Simple cold storage (CS) has been the preferred method of organ preservation for most transplant centers in Europe. Major transplant centers in the US have indicated that continuous hypothermic machine perfusion (MP) has definite advantages over CS with reduced percentages of delayed graft function (DGF) after kidney transplantation. Nevertheless, in most european centers, predominantly due to logistics and the perception of increased costs, MP has not been utilized or properly evaluated. Therefore no decision has been made as to the standard of care for organ preservation in particular how the preservation method (CS or MP) will affect outcome after transplantation. This study proposes a prospective randomized trial within an international organ sharing system to evaluate early graft function after MP preservation versus CS preservation.
Aim of Study
Does MP with UW-MP (Kidney Preservation Solution: KPS-1) improve early graft function in cadaveric renal transplantation in comparison to UW-CS (Viaspan®)? Assuming the 0-hypothesis that MP and CS give equal early graft function, the alternative hypothesis is that early graft function improves with MP.

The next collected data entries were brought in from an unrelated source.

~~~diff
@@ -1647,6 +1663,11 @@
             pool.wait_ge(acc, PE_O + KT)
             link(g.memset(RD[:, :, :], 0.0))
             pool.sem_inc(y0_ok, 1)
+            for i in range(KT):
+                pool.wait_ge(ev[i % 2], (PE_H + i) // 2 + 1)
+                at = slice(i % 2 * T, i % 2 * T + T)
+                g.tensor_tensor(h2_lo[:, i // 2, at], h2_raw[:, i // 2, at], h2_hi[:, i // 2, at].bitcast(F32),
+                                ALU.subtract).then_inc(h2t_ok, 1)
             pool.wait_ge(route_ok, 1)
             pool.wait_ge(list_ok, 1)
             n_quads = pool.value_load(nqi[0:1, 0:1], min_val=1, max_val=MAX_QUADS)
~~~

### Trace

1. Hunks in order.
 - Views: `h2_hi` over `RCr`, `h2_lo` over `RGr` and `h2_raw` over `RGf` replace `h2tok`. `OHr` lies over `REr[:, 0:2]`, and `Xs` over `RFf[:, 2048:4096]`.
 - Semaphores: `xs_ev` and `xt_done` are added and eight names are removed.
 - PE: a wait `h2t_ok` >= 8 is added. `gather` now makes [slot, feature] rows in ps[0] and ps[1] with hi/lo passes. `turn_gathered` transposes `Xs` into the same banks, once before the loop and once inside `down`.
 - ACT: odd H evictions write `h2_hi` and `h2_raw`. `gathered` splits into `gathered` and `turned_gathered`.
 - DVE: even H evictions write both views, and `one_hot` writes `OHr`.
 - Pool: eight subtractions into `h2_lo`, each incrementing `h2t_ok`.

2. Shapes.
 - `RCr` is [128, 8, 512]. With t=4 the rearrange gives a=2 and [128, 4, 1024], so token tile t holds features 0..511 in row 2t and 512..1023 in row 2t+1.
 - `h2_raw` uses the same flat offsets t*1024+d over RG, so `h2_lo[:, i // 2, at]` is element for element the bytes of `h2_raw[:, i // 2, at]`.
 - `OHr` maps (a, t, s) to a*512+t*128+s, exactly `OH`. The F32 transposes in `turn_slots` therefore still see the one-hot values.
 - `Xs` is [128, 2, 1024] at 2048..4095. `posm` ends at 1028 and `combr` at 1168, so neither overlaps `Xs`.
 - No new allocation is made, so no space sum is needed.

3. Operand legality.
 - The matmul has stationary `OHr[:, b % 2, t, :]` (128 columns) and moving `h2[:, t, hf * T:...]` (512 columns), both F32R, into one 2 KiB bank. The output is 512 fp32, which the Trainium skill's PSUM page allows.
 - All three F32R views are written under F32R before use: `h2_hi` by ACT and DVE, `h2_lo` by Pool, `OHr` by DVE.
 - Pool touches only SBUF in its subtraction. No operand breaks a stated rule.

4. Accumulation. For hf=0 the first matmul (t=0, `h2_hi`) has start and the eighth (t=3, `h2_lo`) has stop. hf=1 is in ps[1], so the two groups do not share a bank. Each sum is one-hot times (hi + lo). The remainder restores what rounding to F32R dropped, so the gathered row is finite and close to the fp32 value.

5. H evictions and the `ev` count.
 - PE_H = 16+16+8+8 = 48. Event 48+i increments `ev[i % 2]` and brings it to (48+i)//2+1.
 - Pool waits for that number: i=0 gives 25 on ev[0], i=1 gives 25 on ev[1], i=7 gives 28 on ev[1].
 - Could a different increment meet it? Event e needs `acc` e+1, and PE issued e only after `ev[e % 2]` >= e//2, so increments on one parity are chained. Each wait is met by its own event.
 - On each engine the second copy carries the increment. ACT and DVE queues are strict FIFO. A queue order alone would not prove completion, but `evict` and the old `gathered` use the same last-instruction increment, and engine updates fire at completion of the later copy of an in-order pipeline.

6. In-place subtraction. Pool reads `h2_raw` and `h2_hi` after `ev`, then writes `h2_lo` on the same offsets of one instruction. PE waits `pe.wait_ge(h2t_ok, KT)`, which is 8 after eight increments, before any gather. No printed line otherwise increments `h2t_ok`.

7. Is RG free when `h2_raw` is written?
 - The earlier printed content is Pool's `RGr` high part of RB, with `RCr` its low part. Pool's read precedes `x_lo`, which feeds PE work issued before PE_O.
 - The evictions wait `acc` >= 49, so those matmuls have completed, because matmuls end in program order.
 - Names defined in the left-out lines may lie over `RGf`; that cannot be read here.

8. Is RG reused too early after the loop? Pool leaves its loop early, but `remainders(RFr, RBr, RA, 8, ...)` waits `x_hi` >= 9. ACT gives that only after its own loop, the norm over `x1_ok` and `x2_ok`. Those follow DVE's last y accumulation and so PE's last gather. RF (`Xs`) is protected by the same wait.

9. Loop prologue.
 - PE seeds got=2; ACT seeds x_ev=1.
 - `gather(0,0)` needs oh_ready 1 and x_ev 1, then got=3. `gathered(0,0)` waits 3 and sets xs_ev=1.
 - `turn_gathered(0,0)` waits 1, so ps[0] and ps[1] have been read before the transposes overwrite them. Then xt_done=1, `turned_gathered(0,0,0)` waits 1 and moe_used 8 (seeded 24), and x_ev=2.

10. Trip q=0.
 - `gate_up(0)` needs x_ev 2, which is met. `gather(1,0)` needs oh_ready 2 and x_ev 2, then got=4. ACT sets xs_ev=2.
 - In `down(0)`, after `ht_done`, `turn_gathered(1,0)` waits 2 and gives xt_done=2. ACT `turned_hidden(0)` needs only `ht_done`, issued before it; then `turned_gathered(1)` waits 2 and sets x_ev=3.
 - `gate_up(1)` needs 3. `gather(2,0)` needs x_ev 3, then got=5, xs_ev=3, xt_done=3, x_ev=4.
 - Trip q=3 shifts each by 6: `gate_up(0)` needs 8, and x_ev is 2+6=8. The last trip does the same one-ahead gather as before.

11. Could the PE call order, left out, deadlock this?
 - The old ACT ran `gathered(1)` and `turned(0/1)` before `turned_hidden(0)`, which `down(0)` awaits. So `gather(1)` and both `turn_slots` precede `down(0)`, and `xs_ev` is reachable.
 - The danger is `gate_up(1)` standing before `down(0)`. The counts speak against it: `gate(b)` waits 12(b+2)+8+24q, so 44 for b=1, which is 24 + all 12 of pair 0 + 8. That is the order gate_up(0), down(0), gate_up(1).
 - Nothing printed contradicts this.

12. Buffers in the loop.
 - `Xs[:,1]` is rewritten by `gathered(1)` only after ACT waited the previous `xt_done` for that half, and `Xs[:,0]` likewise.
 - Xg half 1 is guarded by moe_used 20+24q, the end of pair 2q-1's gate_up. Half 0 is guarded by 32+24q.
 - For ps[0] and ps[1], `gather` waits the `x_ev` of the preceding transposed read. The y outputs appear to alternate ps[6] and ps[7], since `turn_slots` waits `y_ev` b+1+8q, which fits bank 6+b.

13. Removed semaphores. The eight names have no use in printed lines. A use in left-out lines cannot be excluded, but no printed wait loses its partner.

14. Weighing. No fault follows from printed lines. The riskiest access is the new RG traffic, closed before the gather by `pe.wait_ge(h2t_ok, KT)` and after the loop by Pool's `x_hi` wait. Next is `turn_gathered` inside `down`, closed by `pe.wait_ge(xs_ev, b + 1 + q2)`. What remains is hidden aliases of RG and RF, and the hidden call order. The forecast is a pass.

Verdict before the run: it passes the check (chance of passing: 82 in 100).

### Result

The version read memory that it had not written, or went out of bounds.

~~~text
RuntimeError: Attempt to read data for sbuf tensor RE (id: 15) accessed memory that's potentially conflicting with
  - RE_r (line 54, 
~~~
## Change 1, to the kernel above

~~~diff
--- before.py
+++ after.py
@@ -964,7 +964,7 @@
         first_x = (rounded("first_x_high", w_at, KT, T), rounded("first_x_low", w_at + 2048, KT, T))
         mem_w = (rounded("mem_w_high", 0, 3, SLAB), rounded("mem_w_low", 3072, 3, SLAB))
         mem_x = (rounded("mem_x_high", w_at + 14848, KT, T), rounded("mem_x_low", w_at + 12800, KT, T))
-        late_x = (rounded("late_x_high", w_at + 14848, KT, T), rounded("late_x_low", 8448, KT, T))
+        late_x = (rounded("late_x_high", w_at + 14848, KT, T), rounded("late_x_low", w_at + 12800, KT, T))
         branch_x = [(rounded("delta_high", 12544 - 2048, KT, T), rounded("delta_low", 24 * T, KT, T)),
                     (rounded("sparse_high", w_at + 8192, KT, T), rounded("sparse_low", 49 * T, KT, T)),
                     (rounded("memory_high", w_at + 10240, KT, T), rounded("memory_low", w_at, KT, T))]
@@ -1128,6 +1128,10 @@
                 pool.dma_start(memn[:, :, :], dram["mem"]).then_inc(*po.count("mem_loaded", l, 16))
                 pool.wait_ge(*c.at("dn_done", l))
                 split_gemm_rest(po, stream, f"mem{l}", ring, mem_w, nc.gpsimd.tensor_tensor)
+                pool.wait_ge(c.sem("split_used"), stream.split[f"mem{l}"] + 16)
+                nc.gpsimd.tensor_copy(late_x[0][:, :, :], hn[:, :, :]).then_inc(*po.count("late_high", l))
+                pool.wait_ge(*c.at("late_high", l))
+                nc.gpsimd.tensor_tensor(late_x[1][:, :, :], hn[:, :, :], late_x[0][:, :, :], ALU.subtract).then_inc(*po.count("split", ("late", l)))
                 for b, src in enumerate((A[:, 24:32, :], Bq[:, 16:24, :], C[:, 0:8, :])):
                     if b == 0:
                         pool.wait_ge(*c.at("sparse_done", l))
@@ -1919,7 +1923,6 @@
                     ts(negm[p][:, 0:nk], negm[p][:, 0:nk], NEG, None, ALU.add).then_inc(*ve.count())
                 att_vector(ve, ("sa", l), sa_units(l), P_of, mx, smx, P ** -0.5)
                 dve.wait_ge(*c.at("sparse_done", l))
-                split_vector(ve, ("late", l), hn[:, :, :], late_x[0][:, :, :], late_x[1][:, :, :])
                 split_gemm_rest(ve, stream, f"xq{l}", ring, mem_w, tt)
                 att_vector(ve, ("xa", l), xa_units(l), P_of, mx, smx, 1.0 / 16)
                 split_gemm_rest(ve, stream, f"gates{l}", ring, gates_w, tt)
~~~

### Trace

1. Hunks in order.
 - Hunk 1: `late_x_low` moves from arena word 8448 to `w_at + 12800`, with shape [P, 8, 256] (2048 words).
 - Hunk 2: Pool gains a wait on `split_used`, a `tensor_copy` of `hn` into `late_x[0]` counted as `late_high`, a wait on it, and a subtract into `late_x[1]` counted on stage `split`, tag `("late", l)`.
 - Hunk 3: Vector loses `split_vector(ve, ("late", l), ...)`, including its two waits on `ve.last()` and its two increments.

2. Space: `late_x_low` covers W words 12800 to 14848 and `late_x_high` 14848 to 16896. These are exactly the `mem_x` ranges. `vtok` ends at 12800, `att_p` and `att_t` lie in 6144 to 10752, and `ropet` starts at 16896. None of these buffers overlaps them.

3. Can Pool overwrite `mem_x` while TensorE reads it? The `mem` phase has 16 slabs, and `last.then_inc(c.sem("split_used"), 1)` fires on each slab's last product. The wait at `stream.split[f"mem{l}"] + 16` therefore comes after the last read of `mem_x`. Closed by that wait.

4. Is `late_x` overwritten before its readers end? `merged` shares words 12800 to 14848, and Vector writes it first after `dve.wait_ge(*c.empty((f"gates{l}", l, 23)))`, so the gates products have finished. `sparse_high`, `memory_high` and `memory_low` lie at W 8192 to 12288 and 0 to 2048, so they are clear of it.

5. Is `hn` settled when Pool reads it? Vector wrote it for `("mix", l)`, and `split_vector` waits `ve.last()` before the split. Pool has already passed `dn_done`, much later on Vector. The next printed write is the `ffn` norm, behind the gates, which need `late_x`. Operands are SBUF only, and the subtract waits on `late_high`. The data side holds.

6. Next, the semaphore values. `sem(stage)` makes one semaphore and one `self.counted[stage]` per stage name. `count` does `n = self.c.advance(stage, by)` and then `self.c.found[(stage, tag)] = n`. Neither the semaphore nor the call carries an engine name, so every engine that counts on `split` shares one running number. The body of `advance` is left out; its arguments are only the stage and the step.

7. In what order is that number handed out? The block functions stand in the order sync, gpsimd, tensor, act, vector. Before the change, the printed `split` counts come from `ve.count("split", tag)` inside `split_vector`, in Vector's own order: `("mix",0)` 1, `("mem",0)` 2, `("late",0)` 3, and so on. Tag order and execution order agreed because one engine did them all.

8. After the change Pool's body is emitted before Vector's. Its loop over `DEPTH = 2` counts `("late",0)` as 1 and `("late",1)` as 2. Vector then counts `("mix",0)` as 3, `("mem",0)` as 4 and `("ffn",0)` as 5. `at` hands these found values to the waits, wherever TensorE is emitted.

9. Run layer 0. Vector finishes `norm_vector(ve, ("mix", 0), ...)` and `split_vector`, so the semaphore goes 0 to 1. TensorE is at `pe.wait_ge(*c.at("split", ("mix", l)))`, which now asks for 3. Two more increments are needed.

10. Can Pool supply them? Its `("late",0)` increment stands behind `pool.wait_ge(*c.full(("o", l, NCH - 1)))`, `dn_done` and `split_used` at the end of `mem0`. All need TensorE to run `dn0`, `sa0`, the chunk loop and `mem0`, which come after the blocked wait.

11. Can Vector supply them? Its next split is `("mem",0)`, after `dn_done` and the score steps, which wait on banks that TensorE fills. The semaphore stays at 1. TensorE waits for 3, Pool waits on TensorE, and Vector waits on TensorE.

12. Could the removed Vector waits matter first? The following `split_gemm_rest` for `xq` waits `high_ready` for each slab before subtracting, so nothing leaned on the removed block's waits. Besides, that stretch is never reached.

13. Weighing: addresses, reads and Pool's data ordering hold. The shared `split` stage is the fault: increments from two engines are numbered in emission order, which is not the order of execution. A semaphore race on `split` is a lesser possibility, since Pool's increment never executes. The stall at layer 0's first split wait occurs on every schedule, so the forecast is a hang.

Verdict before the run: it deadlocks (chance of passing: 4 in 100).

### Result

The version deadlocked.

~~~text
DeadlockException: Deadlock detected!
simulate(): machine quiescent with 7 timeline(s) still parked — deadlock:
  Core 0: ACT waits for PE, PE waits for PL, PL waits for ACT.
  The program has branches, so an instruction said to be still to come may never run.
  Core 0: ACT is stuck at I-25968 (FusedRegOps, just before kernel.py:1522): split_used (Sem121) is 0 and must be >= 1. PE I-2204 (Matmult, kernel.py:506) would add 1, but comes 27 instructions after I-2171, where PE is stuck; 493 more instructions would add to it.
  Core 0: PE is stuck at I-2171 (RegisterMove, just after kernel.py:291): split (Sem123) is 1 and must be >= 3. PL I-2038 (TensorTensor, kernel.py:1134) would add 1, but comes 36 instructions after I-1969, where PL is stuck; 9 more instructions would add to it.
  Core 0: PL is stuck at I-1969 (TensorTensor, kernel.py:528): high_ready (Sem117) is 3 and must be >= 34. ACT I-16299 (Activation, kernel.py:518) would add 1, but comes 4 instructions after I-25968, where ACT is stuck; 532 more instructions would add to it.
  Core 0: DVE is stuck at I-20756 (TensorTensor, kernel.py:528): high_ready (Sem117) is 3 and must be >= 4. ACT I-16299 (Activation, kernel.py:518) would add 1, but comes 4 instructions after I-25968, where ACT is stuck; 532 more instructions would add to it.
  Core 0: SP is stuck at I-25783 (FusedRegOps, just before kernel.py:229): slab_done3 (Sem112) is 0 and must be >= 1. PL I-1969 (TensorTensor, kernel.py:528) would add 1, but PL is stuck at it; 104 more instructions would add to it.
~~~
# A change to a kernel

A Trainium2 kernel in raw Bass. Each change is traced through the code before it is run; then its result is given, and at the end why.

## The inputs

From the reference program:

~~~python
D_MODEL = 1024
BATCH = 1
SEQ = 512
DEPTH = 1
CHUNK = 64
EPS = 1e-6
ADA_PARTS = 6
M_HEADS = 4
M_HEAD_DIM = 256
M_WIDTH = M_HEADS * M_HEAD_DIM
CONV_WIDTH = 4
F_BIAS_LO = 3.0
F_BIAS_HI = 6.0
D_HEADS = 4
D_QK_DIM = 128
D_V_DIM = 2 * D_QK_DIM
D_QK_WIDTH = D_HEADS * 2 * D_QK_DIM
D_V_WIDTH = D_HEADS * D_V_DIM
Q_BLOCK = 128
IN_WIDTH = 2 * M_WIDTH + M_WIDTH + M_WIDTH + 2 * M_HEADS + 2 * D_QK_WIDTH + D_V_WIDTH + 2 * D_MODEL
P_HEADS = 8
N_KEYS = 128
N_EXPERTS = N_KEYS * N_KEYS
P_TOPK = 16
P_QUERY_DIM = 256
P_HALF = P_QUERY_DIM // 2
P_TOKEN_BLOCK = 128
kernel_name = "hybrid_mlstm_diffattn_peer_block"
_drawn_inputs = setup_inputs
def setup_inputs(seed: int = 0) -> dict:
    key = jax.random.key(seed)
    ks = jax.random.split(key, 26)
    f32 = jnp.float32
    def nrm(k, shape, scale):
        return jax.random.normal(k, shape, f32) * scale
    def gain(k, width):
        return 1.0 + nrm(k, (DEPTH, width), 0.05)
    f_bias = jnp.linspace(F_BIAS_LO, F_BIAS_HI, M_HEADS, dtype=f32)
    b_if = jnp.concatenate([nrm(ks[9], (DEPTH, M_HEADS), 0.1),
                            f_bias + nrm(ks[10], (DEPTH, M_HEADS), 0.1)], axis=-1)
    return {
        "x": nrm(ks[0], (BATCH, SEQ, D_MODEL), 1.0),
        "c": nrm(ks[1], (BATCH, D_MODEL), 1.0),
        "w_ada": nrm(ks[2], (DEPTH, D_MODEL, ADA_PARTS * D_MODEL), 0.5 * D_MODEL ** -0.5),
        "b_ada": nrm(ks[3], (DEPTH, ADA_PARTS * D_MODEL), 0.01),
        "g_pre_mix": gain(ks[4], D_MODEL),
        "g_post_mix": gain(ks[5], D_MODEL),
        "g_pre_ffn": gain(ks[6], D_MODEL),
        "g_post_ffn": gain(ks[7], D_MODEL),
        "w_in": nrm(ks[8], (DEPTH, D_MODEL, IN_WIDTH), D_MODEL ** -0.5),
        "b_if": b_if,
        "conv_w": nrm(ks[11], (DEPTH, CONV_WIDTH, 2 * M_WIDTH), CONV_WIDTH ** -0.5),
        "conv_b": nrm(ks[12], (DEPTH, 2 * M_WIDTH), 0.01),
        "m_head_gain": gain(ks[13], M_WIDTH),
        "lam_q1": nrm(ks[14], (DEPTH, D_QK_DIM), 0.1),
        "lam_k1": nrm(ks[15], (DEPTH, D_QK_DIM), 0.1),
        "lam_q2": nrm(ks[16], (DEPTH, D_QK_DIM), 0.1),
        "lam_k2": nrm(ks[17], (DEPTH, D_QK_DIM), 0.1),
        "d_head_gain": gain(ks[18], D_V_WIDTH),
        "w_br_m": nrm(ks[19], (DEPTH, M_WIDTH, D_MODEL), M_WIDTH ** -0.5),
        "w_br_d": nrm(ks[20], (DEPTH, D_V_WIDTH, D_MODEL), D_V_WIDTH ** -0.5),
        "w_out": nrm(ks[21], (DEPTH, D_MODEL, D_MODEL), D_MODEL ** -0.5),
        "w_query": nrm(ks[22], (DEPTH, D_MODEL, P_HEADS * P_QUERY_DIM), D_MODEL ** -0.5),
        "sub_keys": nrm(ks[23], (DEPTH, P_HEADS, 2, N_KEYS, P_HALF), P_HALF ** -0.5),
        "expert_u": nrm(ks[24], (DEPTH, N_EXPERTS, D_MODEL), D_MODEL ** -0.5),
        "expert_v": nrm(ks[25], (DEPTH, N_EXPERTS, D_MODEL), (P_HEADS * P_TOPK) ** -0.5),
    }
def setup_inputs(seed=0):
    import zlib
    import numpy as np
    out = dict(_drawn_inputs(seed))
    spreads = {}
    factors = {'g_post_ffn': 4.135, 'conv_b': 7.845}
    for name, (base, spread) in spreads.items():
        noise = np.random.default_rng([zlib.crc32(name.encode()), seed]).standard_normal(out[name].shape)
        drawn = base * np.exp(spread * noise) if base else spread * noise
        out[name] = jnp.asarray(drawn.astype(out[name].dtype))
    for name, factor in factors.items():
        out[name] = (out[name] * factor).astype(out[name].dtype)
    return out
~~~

A prospective randomized controlled multicenter trial of paired kidneys from human cadaveric donors.
All potential consecutive cadaveric kidney donors >15 years from the collaborating donor regions (Belgium, The Netherlands and Nordrhein-Westfalen in Germany) reported to the ET desk are eligible for randomization. Follow up will be directed at all recipients of these kidney grafts.
Machine Perfusion. After accepting the potential organ donor for actual donation, one of the kidneys is randomized to preservation by MP with the contralateral organ serving as a control being preserved by CS (Eurotransplant desk has randomization scheme).
Primary endpoint is DGF, defined as any dialysis requirement within 7 days post transplant.